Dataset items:

-=-=-

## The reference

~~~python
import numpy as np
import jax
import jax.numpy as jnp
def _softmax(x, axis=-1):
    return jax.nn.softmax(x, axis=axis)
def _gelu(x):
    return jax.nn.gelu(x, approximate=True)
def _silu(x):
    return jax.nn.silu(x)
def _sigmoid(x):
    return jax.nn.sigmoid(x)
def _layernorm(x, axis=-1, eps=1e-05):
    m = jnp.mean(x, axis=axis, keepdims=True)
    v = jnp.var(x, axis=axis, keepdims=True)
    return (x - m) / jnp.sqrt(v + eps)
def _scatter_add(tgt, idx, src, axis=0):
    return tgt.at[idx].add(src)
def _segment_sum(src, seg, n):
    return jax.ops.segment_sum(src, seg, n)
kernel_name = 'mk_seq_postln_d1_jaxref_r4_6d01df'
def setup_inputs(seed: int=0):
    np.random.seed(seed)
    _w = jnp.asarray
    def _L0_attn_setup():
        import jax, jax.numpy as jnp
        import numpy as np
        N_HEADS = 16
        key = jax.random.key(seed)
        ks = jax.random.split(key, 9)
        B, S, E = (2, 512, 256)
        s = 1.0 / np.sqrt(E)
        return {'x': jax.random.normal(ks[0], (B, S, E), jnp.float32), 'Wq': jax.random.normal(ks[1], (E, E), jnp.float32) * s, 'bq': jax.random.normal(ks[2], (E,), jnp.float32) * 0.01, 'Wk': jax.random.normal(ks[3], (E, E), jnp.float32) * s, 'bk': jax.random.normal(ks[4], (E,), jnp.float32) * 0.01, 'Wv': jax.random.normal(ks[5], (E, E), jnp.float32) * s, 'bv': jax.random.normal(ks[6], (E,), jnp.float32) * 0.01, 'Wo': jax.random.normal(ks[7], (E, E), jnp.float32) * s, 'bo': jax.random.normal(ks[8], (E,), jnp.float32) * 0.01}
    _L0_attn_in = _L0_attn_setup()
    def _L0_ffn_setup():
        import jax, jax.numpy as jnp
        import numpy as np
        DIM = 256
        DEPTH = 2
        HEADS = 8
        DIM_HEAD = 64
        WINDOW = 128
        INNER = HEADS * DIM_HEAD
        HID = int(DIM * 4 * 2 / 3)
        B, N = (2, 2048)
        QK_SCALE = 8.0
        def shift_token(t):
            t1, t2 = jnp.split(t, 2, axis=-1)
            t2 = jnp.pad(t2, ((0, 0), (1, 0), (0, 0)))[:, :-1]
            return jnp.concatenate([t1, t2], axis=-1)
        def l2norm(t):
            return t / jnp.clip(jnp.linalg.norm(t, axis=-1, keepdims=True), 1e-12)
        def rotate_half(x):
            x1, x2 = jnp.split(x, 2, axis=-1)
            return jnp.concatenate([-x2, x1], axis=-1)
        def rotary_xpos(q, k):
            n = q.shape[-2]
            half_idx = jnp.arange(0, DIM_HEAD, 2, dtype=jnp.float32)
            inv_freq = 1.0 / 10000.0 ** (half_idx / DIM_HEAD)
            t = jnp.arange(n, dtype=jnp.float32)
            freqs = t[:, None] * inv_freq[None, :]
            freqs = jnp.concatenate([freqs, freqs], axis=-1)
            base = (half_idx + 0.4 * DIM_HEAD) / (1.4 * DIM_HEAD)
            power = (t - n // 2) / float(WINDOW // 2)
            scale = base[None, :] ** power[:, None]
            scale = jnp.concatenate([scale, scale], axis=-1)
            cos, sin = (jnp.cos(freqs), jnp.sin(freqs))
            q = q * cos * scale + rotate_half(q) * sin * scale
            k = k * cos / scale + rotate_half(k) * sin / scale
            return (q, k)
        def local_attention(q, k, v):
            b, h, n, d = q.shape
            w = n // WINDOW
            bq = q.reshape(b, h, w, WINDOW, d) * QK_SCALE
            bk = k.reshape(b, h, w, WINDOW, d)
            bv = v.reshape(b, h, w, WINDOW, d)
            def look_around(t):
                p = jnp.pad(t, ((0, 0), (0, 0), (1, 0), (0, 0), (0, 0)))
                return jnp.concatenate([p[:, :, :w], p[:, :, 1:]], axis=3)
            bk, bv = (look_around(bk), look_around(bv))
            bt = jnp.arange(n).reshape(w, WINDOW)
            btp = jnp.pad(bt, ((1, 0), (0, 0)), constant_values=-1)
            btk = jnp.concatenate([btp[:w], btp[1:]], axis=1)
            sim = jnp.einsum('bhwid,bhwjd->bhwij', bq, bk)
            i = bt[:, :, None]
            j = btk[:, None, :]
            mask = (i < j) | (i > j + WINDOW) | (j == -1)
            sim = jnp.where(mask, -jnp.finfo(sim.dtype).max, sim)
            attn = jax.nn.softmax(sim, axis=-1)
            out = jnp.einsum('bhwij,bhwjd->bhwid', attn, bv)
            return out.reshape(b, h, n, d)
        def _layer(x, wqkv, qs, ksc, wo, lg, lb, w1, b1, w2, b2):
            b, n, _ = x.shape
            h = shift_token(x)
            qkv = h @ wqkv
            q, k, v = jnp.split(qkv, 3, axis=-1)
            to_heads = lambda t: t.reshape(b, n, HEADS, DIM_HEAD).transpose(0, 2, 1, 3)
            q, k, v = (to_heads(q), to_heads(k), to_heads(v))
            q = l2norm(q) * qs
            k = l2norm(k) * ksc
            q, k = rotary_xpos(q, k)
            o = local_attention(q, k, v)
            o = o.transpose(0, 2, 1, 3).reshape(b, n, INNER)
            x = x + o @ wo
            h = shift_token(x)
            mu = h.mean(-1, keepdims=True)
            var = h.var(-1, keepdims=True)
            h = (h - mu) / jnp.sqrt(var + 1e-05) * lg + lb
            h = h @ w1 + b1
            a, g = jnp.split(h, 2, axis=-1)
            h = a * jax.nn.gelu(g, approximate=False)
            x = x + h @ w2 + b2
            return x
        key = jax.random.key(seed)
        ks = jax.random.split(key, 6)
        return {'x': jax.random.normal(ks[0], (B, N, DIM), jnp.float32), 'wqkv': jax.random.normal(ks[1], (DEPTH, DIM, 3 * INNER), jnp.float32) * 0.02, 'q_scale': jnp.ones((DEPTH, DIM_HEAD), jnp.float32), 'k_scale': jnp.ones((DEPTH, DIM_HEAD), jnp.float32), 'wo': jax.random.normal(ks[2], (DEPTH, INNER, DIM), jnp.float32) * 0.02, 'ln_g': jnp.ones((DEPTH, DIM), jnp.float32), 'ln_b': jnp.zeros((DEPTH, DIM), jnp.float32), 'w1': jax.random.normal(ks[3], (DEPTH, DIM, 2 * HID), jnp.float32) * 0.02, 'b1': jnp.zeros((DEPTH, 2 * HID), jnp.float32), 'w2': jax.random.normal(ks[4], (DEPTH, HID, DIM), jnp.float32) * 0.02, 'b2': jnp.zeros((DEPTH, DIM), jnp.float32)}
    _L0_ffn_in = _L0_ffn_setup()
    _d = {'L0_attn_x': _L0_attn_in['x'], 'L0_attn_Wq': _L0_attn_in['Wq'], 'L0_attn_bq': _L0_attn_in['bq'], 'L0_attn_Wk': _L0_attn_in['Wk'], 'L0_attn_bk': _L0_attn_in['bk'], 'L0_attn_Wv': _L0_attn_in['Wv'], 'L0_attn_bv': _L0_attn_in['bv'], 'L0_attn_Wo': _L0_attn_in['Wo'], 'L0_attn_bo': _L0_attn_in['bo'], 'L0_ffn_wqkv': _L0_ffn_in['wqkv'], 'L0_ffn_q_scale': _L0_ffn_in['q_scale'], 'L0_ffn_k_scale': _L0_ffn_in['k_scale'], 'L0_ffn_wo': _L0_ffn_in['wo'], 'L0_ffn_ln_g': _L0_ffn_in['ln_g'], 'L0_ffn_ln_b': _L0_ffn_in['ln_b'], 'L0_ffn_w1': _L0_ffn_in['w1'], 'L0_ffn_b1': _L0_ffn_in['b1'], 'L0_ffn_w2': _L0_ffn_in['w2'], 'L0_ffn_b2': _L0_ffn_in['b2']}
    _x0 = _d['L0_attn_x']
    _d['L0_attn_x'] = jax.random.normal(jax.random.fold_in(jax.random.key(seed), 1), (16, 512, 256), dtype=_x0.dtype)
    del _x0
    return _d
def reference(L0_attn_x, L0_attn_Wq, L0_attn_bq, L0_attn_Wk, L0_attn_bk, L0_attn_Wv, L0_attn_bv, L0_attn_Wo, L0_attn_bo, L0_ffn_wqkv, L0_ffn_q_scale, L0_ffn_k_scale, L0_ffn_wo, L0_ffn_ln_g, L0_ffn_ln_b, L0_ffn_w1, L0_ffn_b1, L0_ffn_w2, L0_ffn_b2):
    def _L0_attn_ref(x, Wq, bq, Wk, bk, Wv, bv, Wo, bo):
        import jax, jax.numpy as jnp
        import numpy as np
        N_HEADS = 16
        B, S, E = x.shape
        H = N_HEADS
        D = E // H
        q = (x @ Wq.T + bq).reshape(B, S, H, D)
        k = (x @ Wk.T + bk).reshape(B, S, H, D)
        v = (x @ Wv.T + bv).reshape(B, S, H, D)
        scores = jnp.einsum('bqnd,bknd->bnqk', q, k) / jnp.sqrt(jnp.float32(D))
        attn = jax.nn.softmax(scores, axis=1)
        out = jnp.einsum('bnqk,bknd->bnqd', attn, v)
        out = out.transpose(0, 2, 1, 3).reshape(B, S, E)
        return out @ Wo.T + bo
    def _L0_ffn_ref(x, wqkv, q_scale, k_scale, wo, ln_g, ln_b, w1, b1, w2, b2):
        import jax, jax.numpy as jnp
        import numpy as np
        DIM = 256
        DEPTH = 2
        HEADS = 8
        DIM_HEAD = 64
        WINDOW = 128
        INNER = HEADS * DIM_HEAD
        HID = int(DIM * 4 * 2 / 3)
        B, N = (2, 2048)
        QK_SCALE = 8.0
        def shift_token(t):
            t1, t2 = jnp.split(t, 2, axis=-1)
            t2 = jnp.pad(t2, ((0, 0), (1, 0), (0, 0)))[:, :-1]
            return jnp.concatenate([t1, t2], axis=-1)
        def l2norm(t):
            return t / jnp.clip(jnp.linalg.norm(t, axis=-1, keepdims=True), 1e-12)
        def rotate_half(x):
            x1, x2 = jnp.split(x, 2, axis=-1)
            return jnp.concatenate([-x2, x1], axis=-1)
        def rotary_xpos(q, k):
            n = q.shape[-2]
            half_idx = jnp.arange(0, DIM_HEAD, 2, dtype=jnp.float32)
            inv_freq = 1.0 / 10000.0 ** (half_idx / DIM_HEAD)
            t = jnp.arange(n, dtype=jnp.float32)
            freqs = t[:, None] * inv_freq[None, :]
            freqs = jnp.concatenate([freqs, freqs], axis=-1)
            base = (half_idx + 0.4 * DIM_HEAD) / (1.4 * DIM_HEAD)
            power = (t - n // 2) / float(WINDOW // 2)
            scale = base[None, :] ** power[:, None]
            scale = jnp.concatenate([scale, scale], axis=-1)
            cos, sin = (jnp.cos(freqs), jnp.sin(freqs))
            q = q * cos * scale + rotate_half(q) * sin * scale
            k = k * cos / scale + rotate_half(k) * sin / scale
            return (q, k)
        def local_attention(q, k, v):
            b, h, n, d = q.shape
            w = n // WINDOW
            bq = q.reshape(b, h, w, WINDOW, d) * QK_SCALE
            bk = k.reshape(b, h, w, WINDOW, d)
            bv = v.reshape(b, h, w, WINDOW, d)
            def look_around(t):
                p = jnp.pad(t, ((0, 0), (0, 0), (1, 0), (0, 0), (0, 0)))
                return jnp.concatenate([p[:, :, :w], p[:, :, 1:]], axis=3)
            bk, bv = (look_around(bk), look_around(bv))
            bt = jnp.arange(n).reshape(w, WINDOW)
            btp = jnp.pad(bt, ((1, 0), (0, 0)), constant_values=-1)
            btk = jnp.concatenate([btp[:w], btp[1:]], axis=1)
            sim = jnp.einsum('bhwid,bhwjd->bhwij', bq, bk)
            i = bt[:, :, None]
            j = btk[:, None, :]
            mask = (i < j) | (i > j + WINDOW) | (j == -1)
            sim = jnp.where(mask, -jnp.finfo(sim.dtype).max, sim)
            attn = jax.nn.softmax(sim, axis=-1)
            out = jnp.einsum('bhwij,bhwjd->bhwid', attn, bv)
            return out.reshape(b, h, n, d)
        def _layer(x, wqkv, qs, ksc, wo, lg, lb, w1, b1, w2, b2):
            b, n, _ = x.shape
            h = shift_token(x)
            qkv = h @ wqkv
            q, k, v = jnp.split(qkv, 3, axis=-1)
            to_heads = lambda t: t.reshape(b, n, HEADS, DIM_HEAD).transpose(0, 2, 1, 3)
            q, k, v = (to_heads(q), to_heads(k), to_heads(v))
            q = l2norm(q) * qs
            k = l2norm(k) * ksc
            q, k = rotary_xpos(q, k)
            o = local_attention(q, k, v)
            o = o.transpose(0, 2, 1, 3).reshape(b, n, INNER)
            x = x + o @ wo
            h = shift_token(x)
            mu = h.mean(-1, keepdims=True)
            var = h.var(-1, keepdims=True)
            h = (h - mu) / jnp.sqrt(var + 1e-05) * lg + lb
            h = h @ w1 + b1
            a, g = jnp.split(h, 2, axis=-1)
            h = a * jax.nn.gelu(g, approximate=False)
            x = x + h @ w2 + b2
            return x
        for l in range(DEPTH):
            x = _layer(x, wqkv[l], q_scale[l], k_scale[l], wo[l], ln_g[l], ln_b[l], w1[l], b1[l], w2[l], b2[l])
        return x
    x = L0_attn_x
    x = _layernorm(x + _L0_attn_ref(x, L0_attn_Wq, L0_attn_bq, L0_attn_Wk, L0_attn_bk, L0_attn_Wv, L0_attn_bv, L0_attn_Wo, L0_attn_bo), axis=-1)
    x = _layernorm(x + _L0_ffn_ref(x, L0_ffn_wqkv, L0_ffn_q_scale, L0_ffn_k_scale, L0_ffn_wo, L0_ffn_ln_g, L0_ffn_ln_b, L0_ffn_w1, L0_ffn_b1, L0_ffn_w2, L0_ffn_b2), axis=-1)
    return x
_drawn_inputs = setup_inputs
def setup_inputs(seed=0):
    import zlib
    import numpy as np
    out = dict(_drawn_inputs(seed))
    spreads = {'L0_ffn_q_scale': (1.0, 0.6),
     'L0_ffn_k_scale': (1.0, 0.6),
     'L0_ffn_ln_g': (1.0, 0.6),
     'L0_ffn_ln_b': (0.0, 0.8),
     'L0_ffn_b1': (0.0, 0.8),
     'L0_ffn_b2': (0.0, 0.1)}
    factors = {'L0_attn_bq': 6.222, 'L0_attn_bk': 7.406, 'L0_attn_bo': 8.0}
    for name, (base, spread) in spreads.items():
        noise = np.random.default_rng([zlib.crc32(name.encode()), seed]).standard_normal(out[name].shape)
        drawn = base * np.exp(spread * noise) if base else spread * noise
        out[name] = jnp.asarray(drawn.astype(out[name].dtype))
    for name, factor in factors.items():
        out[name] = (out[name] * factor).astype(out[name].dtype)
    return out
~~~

-=-=-

■ EXERCISE BRIEF: A complete answer reproduces every line of the records in which the word "noise" occurs.

■ SOLUTION TO THIS TASK:
        noise = np.random.default_rng([zlib.crc32(name.encode()), seed]).standard_normal(out[name].shape)
        drawn = base * np.exp(spread * noise) if base else spread * noise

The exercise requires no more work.